Helikon Has a Hit With "Love for Three Oranges"
By Raymond Stults,
The Moscow Times
Things started off badly the evening that I visited Helikon Opera for a look at its new production of Sergei Prokofiev's "The Love for Three Oranges". Assigned a seat at the very end of the first row, I found myself sitting cheek by jowl with the orchestra's trombones, tuba and percussion section, hardly the spot, it seemed, to hear much from the rest of the orchestra or from the voices on stage.
I also feared that Helikon's artistic director Dmitry Bertman might find the absurd story of Prokofiev's opera a perfect excuse for loading the stage with the sort of gimmicks that have frequently defaced his forays into operatic comedy.
But I ended up leaving Helikon in a very positive frame of mind. Playing at high volume, the adjacent instruments did indeed obscure almost everything else that was happening musically.
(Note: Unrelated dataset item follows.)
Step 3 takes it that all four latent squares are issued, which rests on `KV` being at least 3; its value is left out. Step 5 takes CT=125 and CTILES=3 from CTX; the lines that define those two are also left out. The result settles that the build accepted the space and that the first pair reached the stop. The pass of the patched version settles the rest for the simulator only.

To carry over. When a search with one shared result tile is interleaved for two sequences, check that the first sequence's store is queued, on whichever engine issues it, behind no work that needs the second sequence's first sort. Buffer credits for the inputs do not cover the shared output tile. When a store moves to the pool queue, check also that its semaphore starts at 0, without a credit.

But those blasts of sound mercifully occurred only at rare moments. And Bertman's staging, far from being gimmick-ridden, turned out to be an almost minimalist effort that served Prokofiev's libretto and music better than any version of the opera that I have ever seen in the past.
"The Love for Three Oranges" occupies a special place in my affections. Other than it, not many operas of note have made their very first appearance in my native city of Chicago. And in the same city, nearly three decades after its premiere there in 1921, it served as the vehicle for my own, no doubt completely unnoticed, debut on the operatic stage, in the brief nonsinging role of a drunkard.
To tell the truth, however, I long held "The Love for Three Oranges" in low regard, thinking its score rather thin and its story totally ridiculous, even by operatic standards. Only with the Bolshoi Theater's production of 1997, staged by the great playwright and actor Peter Ustinov, and the Mariinsky Theater's excellent version that visited Moscow two years ago, did I find myself warming to it. And now, with a Helikon production superior in many respects to either of those, I find myself finally convinced that it deserves to be considered one of the true masterpieces of the 20th century's greatest master of Russian opera.
Prokofiev himself wrote the opera's libretto, basing it on a theatrical fairy tale by the 18th-century Italian playwright Carlo Gozzi. Its tangled tale of a battle between good and evil centers on a somewhat simple-minded prince, heir to an imaginary kingdom, who is first wrenched from a state of paralyzing melancholy and then, as the result of a curse, sent on his way in search of a certain carefully guarded trio of magical oranges. In the end, he carries off the oranges and is victoriously united in love with one of the charming princesses whom he discovers hidden away inside the fruits.
One early critic insightfully described "The Love for Three Oranges" as the first entirely theatrical Russian opera. As such, it absolutely demands to be both heard and seen. Apart from its famous march, there is nothing in the opera's music that can really stand alone. Yet with its skipping and scampering about, the orchestral score neatly matches both the twists and turns of the story and a vocal line that seems mostly a musical mimicking of normal speech.
Helikon house designers Igor Nezhny and Tatyana Tulubyeva have provided the new production with a simple box set, decorated in orange and black, and instead of cluttering the stage with their usual surfeit of "visual noise," they have left the playing area bare, except for a pair of steamer trunks that effectively serve a variety of purposes, among them as tables, chairs and hiding places, and an impromptu kitchen where the magical oranges are stored.
Bertman's telling of the opera's story could well be taken as a parable of modern Russia, the king seeming not unlike a wealthy oligarch, surrounded by henchmen and beset by enemies, the prince portrayed as his overindulged spoiled brat. Avoiding slapstick and any temptation to produce cheap laughs, Bertman gives the opera a reading of insight and restraint that very much fits the spirit of Prokofiev's words and music, while never for a moment losing interest.
Helikon fielded a very strong cast at the performance that I attended. Of particular note was tenor Vadim Zaplechny, who not only played the court jester Truffaldino with great cunning, but brought real vocal weight to a role usually entrusted to much less gifted singers. Conductor Denis Kipranyov, substituting for Helikon musical director Vladimir Ponkin, led the score with appropriate briskness and brought into focus a fair number of details that I don't recall ever having noted before.